▶ _About this exercise_
Return the data below exactly, but only from the line containing "simulate(): machine quiescent" through the line containing "Core 0: PL is", with both of those lines included.

Source data
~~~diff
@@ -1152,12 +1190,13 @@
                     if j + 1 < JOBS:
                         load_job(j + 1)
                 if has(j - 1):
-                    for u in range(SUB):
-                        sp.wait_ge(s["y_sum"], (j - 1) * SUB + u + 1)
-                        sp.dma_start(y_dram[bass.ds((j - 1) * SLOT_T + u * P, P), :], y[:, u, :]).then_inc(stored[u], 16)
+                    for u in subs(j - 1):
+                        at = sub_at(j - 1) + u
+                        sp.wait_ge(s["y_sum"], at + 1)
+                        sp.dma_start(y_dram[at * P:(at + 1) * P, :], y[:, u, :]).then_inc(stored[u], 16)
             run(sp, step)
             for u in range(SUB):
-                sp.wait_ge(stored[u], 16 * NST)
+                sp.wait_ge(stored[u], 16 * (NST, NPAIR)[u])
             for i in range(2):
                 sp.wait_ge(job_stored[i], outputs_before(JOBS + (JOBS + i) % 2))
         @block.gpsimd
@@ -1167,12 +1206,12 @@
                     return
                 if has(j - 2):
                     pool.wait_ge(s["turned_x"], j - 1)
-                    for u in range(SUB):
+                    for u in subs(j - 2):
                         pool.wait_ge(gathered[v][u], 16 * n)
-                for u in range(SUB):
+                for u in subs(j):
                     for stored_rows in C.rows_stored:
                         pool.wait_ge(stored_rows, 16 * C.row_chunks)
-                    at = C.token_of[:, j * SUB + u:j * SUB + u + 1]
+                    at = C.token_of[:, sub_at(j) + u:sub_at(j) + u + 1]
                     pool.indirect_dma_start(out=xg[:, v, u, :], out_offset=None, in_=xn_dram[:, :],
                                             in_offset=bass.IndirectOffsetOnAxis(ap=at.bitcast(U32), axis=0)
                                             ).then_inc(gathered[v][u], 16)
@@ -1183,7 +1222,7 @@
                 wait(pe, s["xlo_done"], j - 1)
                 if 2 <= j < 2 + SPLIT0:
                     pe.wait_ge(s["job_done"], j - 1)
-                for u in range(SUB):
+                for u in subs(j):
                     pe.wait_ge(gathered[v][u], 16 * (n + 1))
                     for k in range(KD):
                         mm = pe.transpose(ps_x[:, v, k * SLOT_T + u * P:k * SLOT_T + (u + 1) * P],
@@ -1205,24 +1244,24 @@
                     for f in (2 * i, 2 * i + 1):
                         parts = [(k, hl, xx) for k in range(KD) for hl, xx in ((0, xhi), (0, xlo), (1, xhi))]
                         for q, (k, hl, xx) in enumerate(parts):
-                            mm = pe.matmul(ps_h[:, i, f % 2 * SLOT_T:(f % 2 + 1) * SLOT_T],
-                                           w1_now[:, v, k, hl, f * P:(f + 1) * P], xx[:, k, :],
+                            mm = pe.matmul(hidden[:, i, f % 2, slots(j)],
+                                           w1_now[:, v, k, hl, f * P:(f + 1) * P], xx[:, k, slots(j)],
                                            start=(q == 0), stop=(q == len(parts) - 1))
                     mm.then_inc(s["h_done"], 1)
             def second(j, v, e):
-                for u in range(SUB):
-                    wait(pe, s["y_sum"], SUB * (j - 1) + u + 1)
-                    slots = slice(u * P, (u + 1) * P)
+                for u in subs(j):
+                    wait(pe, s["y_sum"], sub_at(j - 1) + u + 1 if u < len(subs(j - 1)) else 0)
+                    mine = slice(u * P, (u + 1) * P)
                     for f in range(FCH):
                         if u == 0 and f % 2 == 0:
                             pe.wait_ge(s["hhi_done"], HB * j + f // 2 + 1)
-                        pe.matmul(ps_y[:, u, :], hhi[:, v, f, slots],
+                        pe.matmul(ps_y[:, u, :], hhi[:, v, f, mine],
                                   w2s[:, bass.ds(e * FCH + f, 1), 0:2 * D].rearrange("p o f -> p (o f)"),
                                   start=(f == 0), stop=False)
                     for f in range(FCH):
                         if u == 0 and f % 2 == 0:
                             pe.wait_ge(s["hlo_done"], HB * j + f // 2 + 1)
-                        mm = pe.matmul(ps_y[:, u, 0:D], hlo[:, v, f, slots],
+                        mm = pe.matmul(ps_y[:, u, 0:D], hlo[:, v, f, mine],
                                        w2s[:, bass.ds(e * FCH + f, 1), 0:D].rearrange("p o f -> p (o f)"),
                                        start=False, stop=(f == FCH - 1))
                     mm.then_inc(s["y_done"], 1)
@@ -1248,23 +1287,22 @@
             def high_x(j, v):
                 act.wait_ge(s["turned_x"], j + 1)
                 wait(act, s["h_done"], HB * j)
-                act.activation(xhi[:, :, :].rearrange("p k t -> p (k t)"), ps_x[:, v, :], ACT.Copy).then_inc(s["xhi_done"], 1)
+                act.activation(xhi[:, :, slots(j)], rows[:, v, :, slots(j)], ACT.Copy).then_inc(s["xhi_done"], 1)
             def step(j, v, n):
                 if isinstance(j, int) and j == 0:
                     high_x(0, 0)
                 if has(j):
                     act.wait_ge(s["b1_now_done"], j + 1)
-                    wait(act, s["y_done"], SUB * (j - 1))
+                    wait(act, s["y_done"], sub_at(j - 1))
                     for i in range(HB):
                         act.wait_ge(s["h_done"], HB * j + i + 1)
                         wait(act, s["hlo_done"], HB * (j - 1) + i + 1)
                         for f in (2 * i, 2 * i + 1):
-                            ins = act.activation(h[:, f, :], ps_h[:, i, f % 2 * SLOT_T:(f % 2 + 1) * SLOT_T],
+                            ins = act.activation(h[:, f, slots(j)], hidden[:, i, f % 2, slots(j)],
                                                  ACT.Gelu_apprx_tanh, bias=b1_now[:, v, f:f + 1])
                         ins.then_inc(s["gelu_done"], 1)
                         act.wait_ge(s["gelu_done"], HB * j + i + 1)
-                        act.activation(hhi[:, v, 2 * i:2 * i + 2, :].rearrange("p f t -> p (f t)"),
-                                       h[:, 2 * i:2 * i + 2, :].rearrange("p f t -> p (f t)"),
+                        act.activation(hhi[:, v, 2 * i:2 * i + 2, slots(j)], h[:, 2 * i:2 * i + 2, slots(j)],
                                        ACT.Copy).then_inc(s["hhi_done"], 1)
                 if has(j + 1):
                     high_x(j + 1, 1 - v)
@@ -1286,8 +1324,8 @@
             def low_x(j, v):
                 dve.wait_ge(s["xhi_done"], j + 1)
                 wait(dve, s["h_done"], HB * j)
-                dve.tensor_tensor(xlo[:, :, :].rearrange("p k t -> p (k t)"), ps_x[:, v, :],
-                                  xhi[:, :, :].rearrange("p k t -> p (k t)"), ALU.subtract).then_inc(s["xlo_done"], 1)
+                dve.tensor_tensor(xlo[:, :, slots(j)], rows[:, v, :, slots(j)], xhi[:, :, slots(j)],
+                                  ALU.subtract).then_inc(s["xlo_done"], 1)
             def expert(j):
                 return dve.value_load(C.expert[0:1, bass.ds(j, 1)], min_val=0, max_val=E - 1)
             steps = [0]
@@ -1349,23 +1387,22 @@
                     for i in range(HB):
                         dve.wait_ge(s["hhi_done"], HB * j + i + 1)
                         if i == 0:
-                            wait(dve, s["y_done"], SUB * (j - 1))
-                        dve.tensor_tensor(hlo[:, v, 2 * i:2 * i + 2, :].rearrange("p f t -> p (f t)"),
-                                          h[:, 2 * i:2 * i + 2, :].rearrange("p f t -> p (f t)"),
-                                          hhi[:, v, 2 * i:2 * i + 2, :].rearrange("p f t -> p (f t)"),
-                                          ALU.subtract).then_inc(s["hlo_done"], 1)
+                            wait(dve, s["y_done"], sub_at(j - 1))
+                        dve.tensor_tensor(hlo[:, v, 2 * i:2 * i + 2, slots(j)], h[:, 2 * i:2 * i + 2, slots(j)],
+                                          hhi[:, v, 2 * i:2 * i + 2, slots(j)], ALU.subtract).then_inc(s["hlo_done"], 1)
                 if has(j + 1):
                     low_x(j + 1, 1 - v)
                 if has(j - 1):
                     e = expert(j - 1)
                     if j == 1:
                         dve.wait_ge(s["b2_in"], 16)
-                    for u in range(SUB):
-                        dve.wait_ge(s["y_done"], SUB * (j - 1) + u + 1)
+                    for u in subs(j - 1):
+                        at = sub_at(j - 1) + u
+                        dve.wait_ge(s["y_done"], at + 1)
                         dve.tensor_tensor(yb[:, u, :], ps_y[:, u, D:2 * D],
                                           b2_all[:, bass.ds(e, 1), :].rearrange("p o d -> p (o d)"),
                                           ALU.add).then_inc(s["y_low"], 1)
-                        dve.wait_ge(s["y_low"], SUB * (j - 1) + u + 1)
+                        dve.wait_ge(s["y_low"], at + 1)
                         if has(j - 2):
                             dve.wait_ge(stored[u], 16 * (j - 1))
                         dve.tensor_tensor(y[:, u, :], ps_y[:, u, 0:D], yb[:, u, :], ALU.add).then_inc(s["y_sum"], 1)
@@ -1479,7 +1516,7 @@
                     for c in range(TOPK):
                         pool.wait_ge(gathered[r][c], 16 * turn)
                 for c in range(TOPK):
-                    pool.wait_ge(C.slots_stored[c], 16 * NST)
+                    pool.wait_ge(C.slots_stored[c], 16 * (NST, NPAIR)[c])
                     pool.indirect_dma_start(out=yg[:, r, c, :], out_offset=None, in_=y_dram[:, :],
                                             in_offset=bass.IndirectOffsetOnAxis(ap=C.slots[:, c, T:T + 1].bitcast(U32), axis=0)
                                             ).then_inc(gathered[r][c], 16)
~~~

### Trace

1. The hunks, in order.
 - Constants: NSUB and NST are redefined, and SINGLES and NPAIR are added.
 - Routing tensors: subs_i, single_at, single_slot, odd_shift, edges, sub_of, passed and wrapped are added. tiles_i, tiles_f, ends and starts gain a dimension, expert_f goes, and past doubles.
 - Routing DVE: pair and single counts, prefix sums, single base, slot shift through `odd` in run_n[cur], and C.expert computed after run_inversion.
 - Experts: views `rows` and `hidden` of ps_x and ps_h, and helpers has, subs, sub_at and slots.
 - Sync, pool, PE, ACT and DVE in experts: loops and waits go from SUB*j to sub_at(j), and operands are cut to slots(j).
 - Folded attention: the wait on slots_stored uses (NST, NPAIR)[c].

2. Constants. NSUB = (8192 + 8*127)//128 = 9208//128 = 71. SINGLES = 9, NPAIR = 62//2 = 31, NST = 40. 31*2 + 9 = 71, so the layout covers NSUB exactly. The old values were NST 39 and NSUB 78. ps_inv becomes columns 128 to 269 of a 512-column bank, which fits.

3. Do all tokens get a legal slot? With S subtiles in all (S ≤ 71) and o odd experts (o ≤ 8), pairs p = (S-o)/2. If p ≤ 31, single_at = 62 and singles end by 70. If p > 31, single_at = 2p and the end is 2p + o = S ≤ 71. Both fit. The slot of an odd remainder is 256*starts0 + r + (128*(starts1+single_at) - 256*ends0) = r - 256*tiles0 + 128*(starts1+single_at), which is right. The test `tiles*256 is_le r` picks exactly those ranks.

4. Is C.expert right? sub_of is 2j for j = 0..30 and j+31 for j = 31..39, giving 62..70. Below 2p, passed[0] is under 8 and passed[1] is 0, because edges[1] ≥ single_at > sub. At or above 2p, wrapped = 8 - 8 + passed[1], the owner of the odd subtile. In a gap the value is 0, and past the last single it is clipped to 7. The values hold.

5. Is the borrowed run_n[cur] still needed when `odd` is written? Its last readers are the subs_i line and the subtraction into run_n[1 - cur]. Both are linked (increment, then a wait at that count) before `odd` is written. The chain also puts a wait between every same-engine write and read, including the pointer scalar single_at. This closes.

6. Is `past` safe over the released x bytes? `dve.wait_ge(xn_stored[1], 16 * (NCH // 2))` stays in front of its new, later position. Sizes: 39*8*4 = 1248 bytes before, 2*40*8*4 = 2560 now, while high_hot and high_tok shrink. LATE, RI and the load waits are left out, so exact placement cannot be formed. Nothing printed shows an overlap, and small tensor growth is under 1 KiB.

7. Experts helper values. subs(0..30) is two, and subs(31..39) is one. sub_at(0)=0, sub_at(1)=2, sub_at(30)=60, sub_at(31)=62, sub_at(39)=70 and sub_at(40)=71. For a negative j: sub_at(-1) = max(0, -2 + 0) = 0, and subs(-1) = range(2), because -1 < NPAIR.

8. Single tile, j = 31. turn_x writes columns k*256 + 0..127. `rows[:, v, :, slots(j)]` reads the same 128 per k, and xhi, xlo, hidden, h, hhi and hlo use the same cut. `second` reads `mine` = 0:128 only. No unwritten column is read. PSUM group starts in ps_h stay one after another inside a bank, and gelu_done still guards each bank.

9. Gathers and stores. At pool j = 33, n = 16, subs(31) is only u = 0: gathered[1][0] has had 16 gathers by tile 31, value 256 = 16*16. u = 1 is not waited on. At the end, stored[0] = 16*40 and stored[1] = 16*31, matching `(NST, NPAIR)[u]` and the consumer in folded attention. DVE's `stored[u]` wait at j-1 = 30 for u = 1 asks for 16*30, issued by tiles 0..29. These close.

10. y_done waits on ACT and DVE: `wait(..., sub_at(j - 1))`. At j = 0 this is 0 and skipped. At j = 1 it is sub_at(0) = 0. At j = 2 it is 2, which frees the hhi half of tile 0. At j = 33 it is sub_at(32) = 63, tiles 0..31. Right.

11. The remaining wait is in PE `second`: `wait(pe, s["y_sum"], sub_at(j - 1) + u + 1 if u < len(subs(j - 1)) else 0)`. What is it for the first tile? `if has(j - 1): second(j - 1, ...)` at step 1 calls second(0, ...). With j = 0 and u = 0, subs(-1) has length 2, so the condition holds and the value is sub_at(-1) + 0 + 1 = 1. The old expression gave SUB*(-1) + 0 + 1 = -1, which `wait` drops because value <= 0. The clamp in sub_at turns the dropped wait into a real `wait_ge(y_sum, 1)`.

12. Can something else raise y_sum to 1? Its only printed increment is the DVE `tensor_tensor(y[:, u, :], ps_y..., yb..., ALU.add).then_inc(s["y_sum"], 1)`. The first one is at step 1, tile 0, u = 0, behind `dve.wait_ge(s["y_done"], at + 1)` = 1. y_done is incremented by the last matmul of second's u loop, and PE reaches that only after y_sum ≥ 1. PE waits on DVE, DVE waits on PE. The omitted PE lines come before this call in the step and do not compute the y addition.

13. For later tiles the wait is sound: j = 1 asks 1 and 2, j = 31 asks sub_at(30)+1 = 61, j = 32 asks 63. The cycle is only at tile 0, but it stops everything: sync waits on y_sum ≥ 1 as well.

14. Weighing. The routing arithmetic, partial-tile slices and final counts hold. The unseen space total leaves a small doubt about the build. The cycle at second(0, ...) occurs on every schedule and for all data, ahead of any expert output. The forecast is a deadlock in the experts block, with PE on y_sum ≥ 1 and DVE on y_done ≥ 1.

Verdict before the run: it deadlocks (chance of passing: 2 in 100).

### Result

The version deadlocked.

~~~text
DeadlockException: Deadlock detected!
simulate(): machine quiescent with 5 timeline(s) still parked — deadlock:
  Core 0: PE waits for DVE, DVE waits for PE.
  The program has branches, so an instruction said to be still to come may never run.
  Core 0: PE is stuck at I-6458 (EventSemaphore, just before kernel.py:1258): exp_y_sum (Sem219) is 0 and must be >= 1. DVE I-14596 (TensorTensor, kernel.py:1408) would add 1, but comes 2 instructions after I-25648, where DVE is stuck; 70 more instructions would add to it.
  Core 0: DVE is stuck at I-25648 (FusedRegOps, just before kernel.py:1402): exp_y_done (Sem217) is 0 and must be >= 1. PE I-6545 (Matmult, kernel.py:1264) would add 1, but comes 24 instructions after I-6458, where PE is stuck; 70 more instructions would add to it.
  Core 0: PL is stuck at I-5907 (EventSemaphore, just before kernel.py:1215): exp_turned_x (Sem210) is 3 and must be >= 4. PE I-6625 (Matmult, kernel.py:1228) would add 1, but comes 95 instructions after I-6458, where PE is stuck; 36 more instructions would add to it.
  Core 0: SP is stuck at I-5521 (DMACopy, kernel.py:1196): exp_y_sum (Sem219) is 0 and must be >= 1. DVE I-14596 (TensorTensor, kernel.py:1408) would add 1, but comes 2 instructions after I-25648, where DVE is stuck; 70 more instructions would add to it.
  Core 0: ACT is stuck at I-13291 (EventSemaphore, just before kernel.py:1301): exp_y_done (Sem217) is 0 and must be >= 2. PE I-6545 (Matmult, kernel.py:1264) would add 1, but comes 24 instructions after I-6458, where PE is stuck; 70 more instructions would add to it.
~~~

==

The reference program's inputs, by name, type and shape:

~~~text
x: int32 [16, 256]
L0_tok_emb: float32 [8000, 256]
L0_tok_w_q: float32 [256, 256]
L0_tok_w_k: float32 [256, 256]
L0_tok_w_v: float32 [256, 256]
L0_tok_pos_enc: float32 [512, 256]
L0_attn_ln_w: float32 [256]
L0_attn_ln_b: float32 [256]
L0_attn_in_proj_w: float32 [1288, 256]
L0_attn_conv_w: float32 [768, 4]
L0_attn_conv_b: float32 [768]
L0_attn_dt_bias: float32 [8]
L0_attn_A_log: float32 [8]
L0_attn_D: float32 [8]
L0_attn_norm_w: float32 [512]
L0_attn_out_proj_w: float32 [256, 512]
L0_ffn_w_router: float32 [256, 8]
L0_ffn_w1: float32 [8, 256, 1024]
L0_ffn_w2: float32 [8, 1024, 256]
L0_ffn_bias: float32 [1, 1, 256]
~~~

▶ _Response below_
simulate(): machine quiescent with 5 timeline(s) still parked — deadlock:
  Core 0: PE waits for DVE, DVE waits for PE.
  The program has branches, so an instruction said to be still to come may never run.
  Core 0: PE is stuck at I-6458 (EventSemaphore, just before kernel.py:1258): exp_y_sum (Sem219) is 0 and must be >= 1. DVE I-14596 (TensorTensor, kernel.py:1408) would add 1, but comes 2 instructions after I-25648, where DVE is stuck; 70 more instructions would add to it.
  Core 0: DVE is stuck at I-25648 (FusedRegOps, just before kernel.py:1402): exp_y_done (Sem217) is 0 and must be >= 1. PE I-6545 (Matmult, kernel.py:1264) would add 1, but comes 24 instructions after I-6458, where PE is stuck; 70 more instructions would add to it.
  Core 0: PL is stuck at I-5907 (EventSemaphore, just before kernel.py:1215): exp_turned_x (Sem210) is 3 and must be >= 4. PE I-6625 (Matmult, kernel.py:1228) would add 1, but comes 95 instructions after I-6458, where PE is stuck; 36 more instructions would add to it.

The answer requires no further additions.